[glue-wg] uk.ac.gridpp.vcycle added

Andrew McNab Andrew.Mcnab at cern.ch
Thu Oct 15 11:49:44 EDT 2015


> On 15 Oct 2015, at 11:46, stephen.burke at stfc.ac.uk wrote:
> 
> Meredith, David (STFC,DL,SC) said:
>> Or, for ease here are the details:
>> +"ServiceType_t","uk.ac.gridpp.vcycle","Vcycle manages the lifecycle of
>> VMs running jobs on cloud resources for LHCb, ATLAS, CMS, and GridPP
>> DIRAC VMs.","Recommended",,
>> +"ServiceType_t","uk.ac.gridpp.vac","A virtual machine factory system
>> for operating clusters at grid sites","Recommended",,
> 
> I don't think that's enough to be sure, at least for me. The basic point is that a ServiceType identifies the entirety of a service, rather than a component or aspect of one. I remember how vac started off but I don't know how it has evolved since - is it now an entire computing service as an alternative to e.g. CREAM or ARC? GLUE ServiceTypes are unique, a given service can only have one, unlike the GOC DB.

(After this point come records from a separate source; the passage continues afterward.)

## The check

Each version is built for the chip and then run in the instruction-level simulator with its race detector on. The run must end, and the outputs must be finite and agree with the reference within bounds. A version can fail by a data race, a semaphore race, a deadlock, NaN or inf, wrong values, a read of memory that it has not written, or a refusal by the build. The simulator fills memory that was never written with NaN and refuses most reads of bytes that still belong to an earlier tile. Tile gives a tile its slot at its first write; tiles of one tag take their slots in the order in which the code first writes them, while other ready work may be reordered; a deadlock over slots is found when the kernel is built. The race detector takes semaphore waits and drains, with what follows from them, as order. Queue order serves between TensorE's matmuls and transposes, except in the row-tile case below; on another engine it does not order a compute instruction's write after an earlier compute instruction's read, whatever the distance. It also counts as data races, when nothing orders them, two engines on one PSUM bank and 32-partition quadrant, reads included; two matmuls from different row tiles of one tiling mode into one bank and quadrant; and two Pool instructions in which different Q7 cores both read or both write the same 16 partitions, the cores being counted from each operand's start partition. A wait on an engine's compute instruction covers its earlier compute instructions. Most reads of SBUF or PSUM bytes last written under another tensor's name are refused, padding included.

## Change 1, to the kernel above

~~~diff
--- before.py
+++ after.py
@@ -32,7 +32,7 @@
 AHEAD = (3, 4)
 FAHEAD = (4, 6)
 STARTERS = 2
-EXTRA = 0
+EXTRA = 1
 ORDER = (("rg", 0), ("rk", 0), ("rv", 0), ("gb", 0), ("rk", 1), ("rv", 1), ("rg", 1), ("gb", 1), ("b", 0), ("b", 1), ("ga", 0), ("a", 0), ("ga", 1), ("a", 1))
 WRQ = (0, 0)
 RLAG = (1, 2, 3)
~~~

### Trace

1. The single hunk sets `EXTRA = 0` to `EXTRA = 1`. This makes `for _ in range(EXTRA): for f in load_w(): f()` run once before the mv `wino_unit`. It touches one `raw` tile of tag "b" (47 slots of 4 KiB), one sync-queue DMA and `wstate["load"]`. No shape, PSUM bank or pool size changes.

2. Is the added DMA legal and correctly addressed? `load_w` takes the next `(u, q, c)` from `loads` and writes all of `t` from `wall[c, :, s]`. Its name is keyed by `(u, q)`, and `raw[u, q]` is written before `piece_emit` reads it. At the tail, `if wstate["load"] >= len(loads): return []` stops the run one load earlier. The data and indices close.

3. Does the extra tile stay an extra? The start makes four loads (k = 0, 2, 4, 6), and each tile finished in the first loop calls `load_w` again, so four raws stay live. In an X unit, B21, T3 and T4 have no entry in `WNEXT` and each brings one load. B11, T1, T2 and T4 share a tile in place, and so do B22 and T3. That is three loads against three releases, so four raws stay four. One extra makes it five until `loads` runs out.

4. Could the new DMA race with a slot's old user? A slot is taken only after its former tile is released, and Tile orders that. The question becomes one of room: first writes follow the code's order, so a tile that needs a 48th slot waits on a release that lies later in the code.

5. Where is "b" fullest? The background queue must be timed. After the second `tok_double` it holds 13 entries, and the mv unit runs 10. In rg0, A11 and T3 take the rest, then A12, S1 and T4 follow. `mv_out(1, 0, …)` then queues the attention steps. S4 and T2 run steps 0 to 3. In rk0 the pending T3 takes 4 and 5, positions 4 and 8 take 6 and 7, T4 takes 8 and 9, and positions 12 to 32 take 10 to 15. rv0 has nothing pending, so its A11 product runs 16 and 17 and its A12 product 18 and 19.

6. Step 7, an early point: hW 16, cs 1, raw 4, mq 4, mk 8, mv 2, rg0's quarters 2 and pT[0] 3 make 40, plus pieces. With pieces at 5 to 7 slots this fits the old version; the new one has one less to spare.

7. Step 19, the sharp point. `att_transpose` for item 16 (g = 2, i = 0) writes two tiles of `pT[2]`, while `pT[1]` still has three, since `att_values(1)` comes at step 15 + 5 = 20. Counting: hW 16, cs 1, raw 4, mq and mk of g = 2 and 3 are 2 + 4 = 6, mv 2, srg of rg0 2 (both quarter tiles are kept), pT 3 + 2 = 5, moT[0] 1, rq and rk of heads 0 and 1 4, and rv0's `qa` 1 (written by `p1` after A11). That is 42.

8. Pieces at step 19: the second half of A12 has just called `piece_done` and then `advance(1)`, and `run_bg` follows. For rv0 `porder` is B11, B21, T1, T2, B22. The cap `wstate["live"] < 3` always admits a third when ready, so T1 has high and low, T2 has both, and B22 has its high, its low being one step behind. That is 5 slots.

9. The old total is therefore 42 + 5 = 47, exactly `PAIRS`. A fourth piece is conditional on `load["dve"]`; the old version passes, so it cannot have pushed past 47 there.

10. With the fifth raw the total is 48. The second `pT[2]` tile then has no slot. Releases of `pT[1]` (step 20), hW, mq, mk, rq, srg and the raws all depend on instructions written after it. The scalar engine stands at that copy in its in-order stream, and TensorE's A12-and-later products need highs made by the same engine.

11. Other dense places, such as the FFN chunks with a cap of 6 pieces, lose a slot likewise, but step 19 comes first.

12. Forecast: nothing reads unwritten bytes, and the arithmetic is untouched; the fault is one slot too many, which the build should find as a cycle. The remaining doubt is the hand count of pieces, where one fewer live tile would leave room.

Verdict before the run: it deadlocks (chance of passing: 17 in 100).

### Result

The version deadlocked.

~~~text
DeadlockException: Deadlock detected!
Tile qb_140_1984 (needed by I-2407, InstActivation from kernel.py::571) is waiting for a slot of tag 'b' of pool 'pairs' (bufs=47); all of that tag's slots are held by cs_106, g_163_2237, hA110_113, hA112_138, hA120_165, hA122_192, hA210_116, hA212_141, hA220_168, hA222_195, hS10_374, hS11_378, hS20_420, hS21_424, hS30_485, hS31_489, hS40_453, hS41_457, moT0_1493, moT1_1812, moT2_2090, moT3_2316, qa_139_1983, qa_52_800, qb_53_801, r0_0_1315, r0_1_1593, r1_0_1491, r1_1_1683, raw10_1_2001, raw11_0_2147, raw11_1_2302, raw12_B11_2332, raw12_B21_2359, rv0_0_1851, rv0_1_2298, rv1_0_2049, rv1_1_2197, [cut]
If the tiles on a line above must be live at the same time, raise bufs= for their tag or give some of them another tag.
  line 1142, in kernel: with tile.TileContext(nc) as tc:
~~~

I think in GLUE2 terms, both Vac and Vcycle are ComputingServices. They have ComputingShares (types of VM that can be created, associated with experiments, with limits, numbers running etc) but they don’t expose any endpoints, as Vac or Vcycle decides what VMs to launch rather than receiving external requests, and there’s no API for asking what a VM is doing (the VM is responsible for reporting that to the experiment’s pilot framework or whatever.)

Both these systems are exactly equivalent to CREAM and ARC from the point of view of a pilot framework, except the framework doesn’t have to submit pilot jobs as that is all done by their VMs.

Cheers

 Andrew

--
Dr Andrew McNab, High Energy Physics, 
University of Manchester, UK, M13 9PL.